И эта ночь, увидел мужчина, — подходит, чтобы ехать. Не надо больше держаться за стены, обвешанные символикой и памятью, не надо держаться за тепло, перелившееся из пустыни через горы, в долину прибрежную, потому что однажды, позже или раньше, жар навсегда завладеет побережьем, и тогда все тут задохнется. Надо ехать. Там в бесконечной русской степной долине — завязывается уже сегодня холодная осень; там тяжелая плеть по спинам бродит, и великий хозяин держит в стальном кулаке безраздельно непокоримые пространства, думая, что держит, думая, что властвует. Хотя уже давно видно: эти же просторы завладели волей и видением и заставляют суетливо оберегаться от духов и призраков, дурмана и опасностей несуществующих, и страшно зол хозяин. Стареет и злится, стареет и не спит от ужаса (растрескалась болью левая коленка старика) — что утратит хоть на мгновение власть. Никто, оказывается, не в силах выдержать власть. И, значит, нет причин бояться облаченного ею. Он закован в те же кандалы по утрам, что и любой из нас, хотя свободным мог бы просыпаться. Но мы так далёко от источника, так далёко. Надо возвращаться. Пожалуй, в движении к возвращению — хоть малое оправдание для мужчины. И малая толика его свободы.

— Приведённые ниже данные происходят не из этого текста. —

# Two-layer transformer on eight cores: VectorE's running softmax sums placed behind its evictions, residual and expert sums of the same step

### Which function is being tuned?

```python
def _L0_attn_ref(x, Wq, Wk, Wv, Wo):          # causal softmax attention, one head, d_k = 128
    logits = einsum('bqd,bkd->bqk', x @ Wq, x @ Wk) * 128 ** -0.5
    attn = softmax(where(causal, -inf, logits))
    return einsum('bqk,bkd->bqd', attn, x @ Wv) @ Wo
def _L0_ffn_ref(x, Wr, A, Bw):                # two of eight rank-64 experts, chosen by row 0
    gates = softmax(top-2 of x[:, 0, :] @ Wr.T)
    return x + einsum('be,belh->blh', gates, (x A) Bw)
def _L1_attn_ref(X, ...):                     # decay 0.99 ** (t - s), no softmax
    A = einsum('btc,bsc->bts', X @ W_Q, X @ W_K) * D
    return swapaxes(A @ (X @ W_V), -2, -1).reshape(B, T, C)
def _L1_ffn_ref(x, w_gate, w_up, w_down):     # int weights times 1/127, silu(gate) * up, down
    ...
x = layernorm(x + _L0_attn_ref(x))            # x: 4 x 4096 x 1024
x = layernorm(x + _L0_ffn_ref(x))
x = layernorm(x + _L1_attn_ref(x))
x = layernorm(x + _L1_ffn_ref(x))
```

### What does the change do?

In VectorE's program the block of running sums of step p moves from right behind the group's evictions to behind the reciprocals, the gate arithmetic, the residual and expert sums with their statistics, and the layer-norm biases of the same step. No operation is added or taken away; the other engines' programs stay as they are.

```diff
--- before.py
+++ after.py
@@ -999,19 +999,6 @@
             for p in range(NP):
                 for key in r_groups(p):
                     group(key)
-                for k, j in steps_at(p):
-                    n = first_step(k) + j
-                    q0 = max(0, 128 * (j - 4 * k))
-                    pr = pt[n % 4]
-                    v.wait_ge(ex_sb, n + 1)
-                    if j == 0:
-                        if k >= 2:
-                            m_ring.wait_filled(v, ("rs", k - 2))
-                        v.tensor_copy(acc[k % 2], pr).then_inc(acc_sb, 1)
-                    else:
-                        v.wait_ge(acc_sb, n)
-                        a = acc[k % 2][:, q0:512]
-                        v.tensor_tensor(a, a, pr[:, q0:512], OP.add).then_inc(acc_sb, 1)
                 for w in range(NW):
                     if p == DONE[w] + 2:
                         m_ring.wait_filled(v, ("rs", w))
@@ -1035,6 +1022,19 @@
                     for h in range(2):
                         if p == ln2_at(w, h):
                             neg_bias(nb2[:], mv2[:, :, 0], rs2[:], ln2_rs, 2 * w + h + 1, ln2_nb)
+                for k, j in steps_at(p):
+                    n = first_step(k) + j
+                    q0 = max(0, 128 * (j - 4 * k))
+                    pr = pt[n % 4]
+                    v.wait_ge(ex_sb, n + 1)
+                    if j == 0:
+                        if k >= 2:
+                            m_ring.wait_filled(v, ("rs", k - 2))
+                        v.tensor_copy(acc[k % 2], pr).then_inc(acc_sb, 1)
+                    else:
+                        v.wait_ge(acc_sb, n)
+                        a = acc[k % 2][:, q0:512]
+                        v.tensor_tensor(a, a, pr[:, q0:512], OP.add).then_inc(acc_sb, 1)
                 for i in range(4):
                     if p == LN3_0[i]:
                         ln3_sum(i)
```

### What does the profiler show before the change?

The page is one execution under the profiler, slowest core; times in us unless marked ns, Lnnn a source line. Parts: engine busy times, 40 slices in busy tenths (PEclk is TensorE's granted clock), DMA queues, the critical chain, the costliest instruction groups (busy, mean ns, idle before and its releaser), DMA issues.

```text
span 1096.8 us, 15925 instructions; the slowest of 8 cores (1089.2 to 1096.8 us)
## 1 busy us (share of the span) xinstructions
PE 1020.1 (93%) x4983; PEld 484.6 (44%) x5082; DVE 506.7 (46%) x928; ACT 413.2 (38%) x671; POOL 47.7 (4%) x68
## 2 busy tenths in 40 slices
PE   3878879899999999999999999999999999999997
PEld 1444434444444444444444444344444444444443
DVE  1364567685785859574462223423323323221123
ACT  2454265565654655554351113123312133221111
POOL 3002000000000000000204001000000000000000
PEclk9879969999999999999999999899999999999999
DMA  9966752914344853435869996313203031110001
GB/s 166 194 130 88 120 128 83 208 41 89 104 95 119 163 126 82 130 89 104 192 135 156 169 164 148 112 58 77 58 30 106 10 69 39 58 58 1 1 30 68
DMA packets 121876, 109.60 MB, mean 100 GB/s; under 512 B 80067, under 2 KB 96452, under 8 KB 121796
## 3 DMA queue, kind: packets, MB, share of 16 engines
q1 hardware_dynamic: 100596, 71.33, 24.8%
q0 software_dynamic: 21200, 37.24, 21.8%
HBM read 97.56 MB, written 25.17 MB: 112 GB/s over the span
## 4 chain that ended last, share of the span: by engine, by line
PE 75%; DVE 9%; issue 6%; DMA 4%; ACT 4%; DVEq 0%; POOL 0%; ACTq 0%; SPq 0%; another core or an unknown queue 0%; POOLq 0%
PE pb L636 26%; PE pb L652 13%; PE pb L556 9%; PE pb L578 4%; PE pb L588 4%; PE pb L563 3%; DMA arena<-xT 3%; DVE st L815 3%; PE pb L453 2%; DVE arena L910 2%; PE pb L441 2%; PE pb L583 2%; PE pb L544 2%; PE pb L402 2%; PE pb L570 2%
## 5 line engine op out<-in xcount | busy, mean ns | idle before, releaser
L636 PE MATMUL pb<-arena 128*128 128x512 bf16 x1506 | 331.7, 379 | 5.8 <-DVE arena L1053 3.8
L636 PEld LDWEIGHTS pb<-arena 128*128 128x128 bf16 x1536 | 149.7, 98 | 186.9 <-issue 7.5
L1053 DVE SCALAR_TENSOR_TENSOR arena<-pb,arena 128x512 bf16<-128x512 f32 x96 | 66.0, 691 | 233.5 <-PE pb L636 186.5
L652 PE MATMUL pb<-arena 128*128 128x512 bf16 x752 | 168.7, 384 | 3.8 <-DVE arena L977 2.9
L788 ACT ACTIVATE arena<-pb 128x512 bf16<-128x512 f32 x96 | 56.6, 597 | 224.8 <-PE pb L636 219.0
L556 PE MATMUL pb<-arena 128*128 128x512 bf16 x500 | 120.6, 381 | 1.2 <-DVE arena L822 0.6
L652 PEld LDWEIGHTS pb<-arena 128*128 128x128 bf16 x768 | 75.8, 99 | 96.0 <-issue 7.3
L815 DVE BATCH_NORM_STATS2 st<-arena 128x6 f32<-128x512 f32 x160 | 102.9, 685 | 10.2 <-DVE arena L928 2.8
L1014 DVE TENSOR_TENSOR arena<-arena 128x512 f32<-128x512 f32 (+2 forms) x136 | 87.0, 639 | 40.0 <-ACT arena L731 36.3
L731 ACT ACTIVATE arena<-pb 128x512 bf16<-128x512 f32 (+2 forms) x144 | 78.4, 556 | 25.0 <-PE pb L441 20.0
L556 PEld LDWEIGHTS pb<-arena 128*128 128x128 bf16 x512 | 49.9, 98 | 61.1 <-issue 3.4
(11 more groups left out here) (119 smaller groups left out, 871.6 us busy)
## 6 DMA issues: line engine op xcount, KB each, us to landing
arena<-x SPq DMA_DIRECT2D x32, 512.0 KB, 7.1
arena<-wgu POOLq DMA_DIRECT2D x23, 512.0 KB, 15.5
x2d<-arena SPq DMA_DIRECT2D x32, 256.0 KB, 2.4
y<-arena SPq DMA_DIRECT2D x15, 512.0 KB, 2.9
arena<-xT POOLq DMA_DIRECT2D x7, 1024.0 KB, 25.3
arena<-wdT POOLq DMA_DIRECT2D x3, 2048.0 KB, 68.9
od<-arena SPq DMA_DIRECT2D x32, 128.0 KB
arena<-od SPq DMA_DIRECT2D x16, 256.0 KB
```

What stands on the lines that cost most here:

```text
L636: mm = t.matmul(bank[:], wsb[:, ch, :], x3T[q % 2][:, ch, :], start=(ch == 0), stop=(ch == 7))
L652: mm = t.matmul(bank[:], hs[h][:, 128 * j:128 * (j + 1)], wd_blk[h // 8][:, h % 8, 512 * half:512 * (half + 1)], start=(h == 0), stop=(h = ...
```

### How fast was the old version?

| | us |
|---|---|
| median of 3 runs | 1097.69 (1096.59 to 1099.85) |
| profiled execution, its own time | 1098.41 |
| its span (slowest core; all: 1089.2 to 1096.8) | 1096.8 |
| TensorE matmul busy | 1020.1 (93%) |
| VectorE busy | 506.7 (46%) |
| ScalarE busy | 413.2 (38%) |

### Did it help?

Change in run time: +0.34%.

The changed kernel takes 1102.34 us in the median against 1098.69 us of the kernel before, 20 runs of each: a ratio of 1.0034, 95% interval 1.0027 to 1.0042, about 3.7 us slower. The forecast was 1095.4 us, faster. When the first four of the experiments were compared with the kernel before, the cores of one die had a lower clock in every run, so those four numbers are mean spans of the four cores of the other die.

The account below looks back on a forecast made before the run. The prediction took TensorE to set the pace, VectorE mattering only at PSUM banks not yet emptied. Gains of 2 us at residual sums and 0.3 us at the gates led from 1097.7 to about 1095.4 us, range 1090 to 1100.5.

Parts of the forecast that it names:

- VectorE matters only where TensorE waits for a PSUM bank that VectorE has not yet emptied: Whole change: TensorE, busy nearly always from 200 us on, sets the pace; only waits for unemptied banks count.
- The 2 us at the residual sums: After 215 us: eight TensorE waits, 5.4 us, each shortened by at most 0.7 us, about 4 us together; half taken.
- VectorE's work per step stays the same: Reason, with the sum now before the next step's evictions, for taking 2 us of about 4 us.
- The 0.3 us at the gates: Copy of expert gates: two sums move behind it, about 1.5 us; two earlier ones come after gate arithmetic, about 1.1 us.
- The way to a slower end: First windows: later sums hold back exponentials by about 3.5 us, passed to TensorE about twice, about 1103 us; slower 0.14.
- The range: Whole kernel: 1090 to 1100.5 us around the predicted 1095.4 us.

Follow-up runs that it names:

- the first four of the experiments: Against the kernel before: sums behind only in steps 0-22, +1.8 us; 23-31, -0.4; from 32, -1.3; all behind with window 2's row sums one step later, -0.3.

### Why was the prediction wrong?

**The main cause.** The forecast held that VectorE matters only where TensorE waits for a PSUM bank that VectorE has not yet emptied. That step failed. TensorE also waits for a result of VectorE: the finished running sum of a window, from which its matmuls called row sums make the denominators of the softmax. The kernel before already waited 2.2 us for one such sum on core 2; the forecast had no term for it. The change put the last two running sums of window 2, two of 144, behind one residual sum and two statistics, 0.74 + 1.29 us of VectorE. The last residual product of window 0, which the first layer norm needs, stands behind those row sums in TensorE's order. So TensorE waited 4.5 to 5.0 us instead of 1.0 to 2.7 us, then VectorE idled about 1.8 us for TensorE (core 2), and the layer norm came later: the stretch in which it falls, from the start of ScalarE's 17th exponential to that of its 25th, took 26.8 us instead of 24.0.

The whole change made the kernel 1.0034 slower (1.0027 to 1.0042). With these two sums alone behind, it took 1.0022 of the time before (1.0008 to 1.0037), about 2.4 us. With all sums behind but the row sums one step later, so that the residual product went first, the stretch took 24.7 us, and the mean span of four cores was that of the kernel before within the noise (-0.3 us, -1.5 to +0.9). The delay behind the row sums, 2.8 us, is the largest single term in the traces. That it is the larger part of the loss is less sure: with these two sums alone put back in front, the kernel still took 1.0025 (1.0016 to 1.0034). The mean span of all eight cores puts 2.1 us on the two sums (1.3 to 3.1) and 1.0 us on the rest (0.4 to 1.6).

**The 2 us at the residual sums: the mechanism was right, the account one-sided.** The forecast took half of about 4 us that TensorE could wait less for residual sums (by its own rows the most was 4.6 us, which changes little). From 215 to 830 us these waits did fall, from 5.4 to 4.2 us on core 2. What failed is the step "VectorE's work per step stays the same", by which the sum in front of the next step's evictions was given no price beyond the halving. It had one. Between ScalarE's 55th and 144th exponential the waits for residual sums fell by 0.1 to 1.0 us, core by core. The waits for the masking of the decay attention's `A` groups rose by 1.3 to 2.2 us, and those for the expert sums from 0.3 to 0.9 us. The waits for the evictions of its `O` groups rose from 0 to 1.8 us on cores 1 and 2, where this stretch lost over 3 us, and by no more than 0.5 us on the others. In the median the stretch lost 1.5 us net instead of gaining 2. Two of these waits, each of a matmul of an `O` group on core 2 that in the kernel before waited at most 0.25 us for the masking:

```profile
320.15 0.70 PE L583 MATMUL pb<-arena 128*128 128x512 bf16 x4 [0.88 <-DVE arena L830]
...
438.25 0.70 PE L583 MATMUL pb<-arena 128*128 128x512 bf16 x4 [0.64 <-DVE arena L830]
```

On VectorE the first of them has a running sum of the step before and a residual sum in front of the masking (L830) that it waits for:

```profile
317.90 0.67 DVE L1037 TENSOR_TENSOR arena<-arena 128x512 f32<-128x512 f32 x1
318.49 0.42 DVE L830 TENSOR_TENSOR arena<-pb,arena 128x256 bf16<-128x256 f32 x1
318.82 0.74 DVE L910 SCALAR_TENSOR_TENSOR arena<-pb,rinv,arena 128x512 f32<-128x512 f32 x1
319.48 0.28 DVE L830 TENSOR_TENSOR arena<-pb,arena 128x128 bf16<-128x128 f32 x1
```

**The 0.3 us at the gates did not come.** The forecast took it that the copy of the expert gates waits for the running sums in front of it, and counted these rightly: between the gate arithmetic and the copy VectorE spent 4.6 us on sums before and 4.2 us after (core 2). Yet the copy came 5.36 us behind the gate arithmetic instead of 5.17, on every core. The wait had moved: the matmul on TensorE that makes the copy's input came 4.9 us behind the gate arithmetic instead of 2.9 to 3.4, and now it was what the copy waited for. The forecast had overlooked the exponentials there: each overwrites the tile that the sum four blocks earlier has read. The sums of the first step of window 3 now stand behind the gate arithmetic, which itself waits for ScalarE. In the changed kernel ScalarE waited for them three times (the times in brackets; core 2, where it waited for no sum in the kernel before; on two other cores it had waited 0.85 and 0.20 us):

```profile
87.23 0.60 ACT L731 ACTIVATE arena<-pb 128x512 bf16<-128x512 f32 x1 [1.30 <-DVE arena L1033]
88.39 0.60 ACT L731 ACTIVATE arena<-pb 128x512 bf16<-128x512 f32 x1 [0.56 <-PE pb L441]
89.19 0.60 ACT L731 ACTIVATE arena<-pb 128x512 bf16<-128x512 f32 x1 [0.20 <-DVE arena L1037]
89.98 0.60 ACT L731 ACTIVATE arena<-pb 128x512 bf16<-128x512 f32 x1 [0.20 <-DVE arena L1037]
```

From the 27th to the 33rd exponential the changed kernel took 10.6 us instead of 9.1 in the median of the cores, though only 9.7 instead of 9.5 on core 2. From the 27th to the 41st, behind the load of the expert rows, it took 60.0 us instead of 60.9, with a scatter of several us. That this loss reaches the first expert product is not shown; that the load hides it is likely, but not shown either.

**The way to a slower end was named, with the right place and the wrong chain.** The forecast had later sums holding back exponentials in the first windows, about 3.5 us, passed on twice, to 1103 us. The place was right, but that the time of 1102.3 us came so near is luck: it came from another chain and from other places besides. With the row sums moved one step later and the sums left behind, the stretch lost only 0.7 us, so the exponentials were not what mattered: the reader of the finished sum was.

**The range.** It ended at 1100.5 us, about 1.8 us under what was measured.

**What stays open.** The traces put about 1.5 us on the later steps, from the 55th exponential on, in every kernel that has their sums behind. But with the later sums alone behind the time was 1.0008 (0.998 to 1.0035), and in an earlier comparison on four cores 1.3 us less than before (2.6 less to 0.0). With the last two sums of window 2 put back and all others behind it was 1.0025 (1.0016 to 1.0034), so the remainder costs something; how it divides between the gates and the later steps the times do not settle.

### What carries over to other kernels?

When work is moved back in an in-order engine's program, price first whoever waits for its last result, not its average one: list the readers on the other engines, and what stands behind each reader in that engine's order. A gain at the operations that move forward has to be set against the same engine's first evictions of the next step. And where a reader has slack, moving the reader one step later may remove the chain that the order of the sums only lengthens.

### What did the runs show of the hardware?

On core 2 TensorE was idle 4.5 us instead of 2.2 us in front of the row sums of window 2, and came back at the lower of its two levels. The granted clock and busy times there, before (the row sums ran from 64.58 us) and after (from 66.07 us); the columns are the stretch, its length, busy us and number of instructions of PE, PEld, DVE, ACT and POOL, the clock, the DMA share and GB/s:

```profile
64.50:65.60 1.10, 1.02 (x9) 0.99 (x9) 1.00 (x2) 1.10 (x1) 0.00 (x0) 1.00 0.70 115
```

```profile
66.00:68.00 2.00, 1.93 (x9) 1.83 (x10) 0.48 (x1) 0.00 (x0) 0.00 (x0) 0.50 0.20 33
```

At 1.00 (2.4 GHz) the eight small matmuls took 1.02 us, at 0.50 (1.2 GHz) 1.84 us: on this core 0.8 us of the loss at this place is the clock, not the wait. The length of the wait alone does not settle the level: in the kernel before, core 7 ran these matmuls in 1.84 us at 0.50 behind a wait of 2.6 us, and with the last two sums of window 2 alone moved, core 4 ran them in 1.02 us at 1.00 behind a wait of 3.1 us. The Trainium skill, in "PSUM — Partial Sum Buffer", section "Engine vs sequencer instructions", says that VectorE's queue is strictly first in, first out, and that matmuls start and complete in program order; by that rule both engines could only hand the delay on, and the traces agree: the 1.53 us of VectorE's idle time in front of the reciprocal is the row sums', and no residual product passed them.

И успокоившейся, остывшей ночью он выезжает. Зная, что машина износится и разрушится от дороги; зная, что сердце не переживет новой любви и нового разочарования, а значит, женщина-предательница дожидается напрасно; зная, что семя болезни слишком давно носит в себе, в своей крови, и не прорастет в будущее из его семени ветвь, и значит, роду на нем прерваться. Знает ли? Но как не знать?.. Если голодный и слепой едет он теперь туда, где шесть сезонов и не бывает лазурной воды, слепящей глаза. Если позади оставляет сказочный рай, пропитанный шаманскими пениями и девушками украшенными, которые отказываются от телесной любви из-за разлитого по телам солнечного Бога?.. Конечно, знает — возвращается в Россию лишь безумец, но пора вернуться. Возвращается в Россию лишь одержимый певучим, женственным, влажным русским языком, но пора вернуться. Возвращается в Россию лишь верующий в то, что и без светлого будущего можно обрести счастье, и исцеление, и искупление — и что жестокостью не проложить в будущее тропинки, и что на жестокости оборвется любое будущее. И знает: жестокость пора отменить. Но пока не отменена — кому-то доведется нести ее. И пора вернуться и узнать на шкуре, на плоти семьи, на теле уродливом своем, что же отразилось в незашторенном зеркале. Всё ближе… Пересекает пыльную, приглушенную пустоту.
…Ужаснувшись, набросил слабыми руками полотнище на поверхность зеркала, и комната исчезла, а старый мужчина позабыл о предчувствии, замер в младенческом недоумении: «Зачем я здесь?». С блуждающей болью в коленке остался наедине посреди проеденной временем пустоты — бывшей миллион лет тому назад комнатой, служившей домом его времени, мыслям, душе. В пустое вместилище возвратился, где все началось.